Again as had been the norm from 2000 Zanu PF refused to be pushed out of the government arguing that the ballot could not prevail over the bullet in determining who should preside over national affairs.
The refusal by Zanu PF to accept the 2008 election results that went against it and its Presidential candidate pushed the Constitutional reform agenda to the forefront of the political dispute in the country leading to the Global Political Agreement (GPA) on 15 September 2008 wherein the two dominant political parties were joined by an insignificant political faction to form a coalition government whose term is hinged on the Constitutional reform initiative.
There is widespread belief in the country and throughout the region that the politics of the country can be sorted out if the feuding parties address the issues they believe are central to the impasse gripping the country and hindering economic progress.
But sadly though events on the ground seem to suggest that unless complimentary reforms are instituted in military operations in the country the Constitution reforms will count for nothing other than international sympathy with the downtrodden Zimbabwe electorate.
The fact that after the disturbances at the all stakeholders’ conference none other than MDC supporters were taken into custody when clearly the rowdy deviants were Zanu PF supporters speaks volumes about what will happen in the event Zanu PF refuses to abide by the new constitution regardless of how well meaning its clauses will be.
Simply put a good constitution without committed political and military enforcement will count for nothing.
If the MDC hopes to topple Mugabe from the presidency through the Constitution it will be surprised when the time comes and the free and fair elections are won but Zanu PF again refuses to vacate government seats of power.
As the constitution reform moves forward the MDC must make some painful decisions about how it will have to deal with such a possibility.
Unless the party can devise means with which to enforce the new constitution the likelihood of a long overdue change in regimes will not materialise in practice.
The MDC can win as many so called free and fair elections as it likes under any constitutional order but it will not dislodge Zanu PF unless the military command is reformed and reoriented to be a national rather than party loyal force.
Such reorientation of necessity demands that current command structures be dismantled and new leadership of the forces be appointed to serve the nation and not Zanu PF alone.
The silence on this issue is not healthy at all. The positions held by Constantine Chiwenga, Perence Shiri, Paradzayi Zimondi, Happyton Bonyongwe and Augustine Chihuri must now be discussed by the government and agreement reached as to how they will be eased out of the government and replaced by other professionals willing to distance themselves from partisan political party dogma in support of national ethos that will be encapsulated in the new constitution order.

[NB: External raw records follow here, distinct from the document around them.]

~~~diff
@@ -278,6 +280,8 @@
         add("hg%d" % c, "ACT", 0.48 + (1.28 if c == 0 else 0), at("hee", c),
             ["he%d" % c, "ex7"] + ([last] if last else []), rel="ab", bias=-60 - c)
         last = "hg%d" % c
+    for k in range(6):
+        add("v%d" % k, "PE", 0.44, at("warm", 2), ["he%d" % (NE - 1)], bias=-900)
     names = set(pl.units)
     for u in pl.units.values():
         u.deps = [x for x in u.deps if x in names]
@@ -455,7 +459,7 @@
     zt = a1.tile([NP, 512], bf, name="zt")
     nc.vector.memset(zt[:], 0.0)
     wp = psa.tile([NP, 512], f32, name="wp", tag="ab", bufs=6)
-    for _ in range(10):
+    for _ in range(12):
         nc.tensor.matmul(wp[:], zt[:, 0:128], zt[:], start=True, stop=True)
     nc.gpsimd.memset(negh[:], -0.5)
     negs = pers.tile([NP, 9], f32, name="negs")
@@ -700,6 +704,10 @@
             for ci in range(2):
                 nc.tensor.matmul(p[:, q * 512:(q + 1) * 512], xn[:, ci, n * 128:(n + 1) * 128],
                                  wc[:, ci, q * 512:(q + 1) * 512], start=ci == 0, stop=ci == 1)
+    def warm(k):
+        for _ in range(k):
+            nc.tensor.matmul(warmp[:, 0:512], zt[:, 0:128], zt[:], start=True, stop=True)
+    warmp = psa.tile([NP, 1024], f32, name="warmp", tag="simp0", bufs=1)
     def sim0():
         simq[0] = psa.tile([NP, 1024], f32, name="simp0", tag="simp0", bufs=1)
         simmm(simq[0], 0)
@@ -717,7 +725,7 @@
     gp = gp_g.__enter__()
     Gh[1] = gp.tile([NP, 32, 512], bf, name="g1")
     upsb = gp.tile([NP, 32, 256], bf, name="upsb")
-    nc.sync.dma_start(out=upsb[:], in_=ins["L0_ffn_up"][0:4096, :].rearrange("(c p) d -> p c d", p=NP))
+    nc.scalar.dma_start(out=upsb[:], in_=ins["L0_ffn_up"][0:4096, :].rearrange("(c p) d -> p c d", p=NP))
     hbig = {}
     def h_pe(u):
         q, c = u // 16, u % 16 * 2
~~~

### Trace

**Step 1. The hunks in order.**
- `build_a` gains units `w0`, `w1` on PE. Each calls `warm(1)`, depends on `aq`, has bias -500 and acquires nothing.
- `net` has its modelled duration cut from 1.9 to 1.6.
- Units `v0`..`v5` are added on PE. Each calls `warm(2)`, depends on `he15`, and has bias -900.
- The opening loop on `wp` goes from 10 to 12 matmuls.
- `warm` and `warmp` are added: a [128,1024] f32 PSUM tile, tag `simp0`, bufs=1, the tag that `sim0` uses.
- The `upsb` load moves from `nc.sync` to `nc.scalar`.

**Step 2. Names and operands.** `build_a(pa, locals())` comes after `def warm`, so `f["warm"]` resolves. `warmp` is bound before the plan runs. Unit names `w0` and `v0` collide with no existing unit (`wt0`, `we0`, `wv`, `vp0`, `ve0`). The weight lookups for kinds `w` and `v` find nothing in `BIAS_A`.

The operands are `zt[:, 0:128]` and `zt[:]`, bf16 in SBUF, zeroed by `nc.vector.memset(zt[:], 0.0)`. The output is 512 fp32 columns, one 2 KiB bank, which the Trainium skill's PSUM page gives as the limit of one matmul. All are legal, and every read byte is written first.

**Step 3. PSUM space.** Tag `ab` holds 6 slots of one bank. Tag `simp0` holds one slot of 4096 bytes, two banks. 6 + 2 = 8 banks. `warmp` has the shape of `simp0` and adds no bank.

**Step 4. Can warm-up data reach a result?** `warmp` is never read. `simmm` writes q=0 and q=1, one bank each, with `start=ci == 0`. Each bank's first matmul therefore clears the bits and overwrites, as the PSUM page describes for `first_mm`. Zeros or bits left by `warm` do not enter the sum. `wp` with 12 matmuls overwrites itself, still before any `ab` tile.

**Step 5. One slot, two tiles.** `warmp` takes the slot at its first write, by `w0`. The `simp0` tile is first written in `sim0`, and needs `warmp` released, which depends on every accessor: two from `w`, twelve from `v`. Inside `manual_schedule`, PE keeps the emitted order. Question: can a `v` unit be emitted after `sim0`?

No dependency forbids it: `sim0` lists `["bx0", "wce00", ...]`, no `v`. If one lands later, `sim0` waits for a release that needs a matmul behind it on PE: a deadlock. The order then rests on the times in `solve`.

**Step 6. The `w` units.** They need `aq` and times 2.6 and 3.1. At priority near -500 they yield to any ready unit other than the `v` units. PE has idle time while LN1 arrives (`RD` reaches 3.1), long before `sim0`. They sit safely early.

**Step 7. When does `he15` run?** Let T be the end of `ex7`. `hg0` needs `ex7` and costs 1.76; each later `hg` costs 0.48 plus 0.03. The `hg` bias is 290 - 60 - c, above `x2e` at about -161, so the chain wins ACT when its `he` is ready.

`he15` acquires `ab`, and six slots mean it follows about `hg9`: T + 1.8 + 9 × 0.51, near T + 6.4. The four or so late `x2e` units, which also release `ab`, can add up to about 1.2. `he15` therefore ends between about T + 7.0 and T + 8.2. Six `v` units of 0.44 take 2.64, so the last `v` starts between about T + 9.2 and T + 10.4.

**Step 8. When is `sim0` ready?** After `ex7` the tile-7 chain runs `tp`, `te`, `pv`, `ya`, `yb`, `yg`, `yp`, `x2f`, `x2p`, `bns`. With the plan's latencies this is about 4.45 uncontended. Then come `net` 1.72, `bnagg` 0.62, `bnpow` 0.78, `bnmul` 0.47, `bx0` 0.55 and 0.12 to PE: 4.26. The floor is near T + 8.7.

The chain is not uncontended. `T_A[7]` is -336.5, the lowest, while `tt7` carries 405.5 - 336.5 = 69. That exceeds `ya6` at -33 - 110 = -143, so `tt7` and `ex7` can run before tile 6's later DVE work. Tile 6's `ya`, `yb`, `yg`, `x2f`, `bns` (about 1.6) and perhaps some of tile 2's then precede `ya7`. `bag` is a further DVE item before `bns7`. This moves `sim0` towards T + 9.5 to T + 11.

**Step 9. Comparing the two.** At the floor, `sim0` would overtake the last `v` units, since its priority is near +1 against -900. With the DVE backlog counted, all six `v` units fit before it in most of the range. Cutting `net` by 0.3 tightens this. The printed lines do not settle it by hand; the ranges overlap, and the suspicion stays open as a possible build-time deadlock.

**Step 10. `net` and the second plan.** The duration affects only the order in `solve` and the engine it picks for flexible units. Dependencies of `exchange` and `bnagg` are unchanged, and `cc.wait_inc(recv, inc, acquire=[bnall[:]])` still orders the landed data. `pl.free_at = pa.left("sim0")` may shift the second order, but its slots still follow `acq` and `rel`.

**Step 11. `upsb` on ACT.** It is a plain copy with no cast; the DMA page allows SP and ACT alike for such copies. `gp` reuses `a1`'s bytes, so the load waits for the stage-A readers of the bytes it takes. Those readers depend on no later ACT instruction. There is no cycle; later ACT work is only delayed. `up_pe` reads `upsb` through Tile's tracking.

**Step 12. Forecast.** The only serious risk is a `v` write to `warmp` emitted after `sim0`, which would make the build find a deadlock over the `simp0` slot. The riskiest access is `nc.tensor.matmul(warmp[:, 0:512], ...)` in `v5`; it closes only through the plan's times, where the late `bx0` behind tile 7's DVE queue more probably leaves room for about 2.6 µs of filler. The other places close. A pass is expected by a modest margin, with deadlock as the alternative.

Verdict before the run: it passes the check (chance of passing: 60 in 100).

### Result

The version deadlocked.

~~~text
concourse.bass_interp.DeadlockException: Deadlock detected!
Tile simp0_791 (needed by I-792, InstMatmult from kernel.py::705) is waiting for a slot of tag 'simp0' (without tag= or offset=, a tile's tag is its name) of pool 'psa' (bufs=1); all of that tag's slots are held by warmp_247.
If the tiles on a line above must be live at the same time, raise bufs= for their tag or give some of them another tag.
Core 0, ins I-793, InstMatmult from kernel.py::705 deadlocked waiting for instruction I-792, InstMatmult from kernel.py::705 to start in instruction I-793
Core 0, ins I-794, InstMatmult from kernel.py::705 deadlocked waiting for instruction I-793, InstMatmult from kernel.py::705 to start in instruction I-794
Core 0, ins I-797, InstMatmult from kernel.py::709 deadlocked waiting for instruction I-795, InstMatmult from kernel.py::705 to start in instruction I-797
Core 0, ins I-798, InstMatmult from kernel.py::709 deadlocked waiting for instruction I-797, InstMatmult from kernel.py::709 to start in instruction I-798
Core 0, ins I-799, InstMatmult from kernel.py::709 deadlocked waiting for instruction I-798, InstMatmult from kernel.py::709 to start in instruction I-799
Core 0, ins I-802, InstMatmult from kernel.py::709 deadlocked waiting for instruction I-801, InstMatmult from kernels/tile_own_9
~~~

By avoiding discussion of these key players in upholding our constitutional democracy, the government is not doing the nation any favours.
It only serves to show the nation that the government does not have control over its law enforcement and security wing which raises fears that the government may actually be a puppet of the military establishment.
In which case the constitution will be not worth the paper on which it will be written.